**Material to process**
-=-=-
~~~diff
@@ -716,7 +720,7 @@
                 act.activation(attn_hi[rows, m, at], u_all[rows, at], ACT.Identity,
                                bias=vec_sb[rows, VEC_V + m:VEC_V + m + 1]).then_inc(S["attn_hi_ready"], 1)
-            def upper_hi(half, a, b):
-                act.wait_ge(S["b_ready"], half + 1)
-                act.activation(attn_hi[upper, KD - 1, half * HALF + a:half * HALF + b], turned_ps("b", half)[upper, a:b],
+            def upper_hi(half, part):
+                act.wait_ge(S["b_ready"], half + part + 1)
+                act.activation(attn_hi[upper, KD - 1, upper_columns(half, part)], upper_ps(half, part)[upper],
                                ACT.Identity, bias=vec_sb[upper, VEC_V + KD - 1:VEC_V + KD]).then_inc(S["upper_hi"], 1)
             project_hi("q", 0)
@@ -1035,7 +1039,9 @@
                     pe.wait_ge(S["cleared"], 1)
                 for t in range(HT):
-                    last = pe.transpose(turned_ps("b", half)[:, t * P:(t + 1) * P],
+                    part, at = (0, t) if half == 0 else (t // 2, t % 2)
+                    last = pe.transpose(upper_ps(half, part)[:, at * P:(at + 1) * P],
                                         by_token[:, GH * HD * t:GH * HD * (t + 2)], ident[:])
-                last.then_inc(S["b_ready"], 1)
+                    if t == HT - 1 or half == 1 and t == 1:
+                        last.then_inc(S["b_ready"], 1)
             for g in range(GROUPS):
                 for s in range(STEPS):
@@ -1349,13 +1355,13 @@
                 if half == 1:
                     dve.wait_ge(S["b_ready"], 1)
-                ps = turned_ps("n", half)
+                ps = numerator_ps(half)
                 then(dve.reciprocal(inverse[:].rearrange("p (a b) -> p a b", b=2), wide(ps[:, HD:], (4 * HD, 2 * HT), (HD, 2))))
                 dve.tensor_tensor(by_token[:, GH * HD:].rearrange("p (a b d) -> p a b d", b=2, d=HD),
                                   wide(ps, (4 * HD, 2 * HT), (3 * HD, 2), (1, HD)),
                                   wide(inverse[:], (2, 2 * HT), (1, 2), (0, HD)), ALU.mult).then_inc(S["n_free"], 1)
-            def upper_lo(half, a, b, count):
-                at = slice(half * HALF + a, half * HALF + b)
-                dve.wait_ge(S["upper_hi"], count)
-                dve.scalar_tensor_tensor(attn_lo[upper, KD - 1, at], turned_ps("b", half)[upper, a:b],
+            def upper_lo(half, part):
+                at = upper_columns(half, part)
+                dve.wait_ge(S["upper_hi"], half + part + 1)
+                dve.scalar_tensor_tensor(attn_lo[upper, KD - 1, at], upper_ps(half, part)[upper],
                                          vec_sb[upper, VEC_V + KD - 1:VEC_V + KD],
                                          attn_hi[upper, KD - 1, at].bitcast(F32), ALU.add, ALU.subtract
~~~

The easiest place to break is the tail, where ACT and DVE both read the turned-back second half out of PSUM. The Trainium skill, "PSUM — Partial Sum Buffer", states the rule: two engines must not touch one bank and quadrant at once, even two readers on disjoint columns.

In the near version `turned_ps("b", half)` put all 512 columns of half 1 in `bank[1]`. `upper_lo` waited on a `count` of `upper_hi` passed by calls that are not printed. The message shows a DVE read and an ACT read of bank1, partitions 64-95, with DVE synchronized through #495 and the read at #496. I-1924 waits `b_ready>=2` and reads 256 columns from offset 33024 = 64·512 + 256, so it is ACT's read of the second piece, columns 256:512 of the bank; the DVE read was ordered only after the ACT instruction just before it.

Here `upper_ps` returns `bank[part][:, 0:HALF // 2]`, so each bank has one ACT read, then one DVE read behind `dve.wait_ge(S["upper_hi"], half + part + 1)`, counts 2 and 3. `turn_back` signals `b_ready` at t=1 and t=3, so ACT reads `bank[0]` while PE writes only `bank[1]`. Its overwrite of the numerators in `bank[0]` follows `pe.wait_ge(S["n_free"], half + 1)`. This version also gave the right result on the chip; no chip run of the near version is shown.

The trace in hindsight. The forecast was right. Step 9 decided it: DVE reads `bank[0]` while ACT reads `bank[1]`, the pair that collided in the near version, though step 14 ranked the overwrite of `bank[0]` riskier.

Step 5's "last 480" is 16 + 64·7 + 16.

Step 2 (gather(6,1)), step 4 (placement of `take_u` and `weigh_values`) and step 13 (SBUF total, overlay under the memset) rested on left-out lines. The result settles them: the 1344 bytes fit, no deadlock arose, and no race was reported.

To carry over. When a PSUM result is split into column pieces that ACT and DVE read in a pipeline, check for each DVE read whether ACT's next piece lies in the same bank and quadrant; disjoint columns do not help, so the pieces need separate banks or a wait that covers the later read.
-=-=-
**Activity**
In the listing, find every line with the word "only" and return it.

**Output for this exercise**
In the near version `turned_ps("b", half)` put all 512 columns of half 1 in `bank[1]`. `upper_lo` waited on a `count` of `upper_hi` passed by calls that are not printed. The message shows a DVE read and an ACT read of bank1, partitions 64-95, with DVE synchronized through #495 and the read at #496. I-1924 waits `b_ready>=2` and reads 256 columns from offset 33024 = 64·512 + 256, so it is ACT's read of the second piece, columns 256:512 of the bank; the DVE read was ordered only after the ACT instruction just before it.
Here `upper_ps` returns `bank[part][:, 0:HALF // 2]`, so each bank has one ACT read, then one DVE read behind `dve.wait_ge(S["upper_hi"], half + part + 1)`, counts 2 and 3. `turn_back` signals `b_ready` at t=1 and t=3, so ACT reads `bank[0]` while PE writes only `bank[1]`. Its overwrite of the numerators in `bank[0]` follows `pe.wait_ge(S["n_free"], half + 1)`. This version also gave the right result on the chip; no chip run of the near version is shown.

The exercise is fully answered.